Read this:http://worldblog.msnbc.msn.com/archive/2007/09/05/345490.aspx

And Pakistan is just one of those countries where there are no laws governing organ sales. Here are the policies in some other key countries: http://www.csmonitor.com/2004/0609/p12s02-wogi.html. And in spite of everything, the laws, the sentences, everything, who's to say that there's not a flourishing black market for this kind of stuff? Like someone had commented to one of the articles, it is better having a hospital hygienically remove it rather than having a butcher shop cutting you out and damaging God-knows-what. These days with laproscopy, I wonder why minimally invasive surgery is not an option. Its the rich guys who buy the kidneys anyways and there should be a provision where they'd have to pay for the best kind of surgery and care for the donors. I am not sure any of this is the right thing to do at all. I think Robin Cook's Coma was just one of the books inthe 70s to explore the ever-increasing and appalling organ black market. Whats the solution to this whole thing?

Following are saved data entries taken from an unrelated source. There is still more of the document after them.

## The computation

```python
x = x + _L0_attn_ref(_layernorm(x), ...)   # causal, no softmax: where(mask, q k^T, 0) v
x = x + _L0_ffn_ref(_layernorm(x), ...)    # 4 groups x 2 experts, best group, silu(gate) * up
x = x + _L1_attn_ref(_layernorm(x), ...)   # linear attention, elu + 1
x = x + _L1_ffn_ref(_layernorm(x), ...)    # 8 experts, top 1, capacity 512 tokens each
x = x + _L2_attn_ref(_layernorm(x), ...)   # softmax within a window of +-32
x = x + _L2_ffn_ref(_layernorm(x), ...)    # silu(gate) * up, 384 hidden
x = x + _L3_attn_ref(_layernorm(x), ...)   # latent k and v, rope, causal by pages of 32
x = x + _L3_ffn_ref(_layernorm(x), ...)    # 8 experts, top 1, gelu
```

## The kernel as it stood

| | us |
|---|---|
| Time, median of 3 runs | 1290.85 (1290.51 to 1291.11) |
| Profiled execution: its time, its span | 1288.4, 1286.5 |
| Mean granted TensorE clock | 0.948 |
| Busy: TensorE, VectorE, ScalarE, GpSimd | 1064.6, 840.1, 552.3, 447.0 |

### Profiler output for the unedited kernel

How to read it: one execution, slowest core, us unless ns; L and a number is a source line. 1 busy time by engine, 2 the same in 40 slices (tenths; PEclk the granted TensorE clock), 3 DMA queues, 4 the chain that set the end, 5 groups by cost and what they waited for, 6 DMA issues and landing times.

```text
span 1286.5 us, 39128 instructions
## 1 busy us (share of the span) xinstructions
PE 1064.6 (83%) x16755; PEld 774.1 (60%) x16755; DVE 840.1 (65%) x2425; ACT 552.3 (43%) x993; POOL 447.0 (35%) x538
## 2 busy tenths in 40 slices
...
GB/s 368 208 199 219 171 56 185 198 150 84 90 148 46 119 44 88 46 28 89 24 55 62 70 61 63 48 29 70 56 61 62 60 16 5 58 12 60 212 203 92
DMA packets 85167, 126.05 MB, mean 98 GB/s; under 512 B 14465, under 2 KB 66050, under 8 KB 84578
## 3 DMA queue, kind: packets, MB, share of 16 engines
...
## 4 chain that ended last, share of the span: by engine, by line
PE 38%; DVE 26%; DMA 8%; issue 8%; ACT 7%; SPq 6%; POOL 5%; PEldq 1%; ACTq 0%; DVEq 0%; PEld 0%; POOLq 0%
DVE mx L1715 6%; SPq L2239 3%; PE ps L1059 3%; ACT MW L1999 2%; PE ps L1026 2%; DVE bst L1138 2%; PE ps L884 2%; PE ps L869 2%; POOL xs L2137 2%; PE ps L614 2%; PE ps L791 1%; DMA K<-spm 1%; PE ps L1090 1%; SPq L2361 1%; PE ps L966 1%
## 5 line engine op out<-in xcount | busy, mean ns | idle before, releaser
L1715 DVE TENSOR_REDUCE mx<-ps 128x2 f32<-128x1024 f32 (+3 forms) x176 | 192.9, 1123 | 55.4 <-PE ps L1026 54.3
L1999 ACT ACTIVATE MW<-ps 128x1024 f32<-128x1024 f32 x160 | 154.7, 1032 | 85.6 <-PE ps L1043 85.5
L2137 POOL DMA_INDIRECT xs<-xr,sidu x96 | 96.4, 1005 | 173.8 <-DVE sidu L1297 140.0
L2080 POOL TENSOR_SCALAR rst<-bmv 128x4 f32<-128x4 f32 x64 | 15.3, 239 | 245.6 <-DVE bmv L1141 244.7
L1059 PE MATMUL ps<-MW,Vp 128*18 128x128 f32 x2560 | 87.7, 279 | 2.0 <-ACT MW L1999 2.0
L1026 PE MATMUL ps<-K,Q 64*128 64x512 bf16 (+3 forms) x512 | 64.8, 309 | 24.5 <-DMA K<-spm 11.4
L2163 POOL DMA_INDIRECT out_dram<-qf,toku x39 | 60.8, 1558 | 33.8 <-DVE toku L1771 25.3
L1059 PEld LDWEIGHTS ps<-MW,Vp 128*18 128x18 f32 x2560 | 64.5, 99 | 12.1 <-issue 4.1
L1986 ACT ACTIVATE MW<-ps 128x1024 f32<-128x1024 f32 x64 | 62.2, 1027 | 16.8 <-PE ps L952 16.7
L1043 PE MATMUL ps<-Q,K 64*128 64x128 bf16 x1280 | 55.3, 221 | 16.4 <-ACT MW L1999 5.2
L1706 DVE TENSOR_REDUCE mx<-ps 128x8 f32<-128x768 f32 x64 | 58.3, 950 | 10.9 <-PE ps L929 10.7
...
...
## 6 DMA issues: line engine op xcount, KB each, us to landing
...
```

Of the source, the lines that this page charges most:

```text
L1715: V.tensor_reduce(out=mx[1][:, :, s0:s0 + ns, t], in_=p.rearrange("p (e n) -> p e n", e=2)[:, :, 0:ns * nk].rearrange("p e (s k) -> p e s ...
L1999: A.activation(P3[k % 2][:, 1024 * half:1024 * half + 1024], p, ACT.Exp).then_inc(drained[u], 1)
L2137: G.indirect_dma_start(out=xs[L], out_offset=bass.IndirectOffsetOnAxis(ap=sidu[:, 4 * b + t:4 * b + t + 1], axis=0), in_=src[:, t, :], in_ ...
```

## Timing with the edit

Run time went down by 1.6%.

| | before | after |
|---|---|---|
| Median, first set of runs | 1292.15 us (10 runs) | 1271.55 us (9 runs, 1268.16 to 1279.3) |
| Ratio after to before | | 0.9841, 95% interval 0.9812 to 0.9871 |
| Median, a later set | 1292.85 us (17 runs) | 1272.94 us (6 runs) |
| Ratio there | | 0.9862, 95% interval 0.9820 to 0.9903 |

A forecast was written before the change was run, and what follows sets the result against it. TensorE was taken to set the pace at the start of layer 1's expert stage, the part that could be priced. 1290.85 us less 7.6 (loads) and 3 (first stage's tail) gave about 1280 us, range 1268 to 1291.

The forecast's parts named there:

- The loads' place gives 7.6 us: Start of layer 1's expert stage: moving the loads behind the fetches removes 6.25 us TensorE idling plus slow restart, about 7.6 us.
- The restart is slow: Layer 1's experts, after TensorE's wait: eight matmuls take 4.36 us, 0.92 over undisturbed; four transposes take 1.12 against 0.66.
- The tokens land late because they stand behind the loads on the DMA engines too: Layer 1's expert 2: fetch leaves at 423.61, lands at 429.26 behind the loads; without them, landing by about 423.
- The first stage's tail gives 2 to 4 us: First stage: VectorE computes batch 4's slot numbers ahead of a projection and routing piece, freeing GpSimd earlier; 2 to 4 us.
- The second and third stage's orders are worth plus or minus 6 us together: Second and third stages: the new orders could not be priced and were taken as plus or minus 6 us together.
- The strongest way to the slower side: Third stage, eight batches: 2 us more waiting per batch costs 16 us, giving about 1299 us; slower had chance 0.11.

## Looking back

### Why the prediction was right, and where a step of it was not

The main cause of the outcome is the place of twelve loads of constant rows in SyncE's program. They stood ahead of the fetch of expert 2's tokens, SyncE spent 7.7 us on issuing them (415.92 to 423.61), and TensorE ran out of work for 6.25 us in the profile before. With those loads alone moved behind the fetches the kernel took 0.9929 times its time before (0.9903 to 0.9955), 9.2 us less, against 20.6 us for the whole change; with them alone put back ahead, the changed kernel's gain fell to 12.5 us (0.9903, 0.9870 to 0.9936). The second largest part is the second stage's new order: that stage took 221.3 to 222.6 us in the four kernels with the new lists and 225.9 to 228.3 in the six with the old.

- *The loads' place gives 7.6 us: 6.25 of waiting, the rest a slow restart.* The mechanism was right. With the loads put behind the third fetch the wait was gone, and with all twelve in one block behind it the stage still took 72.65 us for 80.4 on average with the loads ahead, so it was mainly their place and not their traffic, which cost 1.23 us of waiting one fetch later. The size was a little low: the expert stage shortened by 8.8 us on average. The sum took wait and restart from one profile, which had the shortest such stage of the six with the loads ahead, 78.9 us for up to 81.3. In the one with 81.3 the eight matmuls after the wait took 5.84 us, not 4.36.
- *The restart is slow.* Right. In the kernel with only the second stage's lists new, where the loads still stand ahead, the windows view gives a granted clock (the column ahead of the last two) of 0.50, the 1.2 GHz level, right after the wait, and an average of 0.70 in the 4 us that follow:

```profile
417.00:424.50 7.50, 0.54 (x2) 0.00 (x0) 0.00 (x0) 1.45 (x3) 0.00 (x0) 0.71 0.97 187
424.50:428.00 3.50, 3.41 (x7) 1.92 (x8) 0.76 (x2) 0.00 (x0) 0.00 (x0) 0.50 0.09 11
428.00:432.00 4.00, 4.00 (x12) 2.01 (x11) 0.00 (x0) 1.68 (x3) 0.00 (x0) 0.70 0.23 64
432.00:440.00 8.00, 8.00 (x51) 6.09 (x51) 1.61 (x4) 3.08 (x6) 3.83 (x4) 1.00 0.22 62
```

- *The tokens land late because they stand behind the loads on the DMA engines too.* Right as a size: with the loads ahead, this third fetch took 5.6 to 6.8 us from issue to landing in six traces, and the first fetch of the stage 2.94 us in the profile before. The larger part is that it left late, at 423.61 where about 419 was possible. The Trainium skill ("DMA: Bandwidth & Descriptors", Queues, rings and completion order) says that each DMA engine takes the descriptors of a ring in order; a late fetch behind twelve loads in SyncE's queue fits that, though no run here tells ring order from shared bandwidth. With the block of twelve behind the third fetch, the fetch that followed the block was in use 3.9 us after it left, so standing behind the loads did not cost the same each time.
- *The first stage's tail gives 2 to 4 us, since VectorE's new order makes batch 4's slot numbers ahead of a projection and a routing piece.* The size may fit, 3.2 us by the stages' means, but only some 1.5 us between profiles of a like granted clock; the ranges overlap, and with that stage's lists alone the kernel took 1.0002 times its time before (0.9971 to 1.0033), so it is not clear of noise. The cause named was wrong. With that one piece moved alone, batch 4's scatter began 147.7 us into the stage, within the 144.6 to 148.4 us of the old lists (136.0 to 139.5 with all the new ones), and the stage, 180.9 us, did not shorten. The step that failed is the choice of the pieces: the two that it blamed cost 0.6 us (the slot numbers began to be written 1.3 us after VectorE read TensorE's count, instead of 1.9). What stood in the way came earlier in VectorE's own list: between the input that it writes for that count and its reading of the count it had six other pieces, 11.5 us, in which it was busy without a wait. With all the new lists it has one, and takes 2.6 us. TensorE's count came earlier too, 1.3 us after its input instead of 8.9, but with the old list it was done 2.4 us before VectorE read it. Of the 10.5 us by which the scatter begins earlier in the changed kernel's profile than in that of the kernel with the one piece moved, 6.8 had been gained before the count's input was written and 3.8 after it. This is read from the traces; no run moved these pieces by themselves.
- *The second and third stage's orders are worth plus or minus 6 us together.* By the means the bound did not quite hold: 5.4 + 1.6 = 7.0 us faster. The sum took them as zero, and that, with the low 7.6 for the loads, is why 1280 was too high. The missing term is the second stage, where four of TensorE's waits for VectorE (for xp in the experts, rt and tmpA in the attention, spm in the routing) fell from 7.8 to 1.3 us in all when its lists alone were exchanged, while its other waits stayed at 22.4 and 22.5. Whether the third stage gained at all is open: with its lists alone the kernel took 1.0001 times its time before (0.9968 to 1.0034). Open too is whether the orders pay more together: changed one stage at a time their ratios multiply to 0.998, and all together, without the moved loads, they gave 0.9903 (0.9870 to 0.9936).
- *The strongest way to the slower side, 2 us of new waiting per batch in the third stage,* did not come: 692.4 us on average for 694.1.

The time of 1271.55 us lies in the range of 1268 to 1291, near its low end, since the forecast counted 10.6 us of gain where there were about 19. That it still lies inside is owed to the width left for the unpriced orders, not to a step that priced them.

Introducing a legal documentation system the way US has and matching willing donors blah blah or trying to rescue 2 sides of the coin - the healthy man with no wealth and a family to support AND the rich dying man?

September 4, 2007

Unshruggables

Unshruggables (N): People you can't seem to get rid off

I met one today.. I was getting back from the airport by bus and he chanced to sit next to me. He seemed plain friendly at first and then went on to trying being pally. He rambled on for the 25 minutes that the first connection from the airport took. Believe me when I tell, you I was answering in monosyllables and said no more than 10 words. I was in no mood to fraternize with overly friendly strangers. He got off at the same stop as I did and waited for the same connection bus I did. I have never had a longer 45 minutes in my life. And it wasn't like he was talking about the weather. He was probing about me.. what I did.. where was I from.. how long was I here... I even went so far as to tell him, "I don't think I need to answer any of these questions." And finally I managed to shrug him off by getting off a stop later than I wanted to. The things one has to do... Whats the politest way of being rude? Any suggestions to deal with such situations?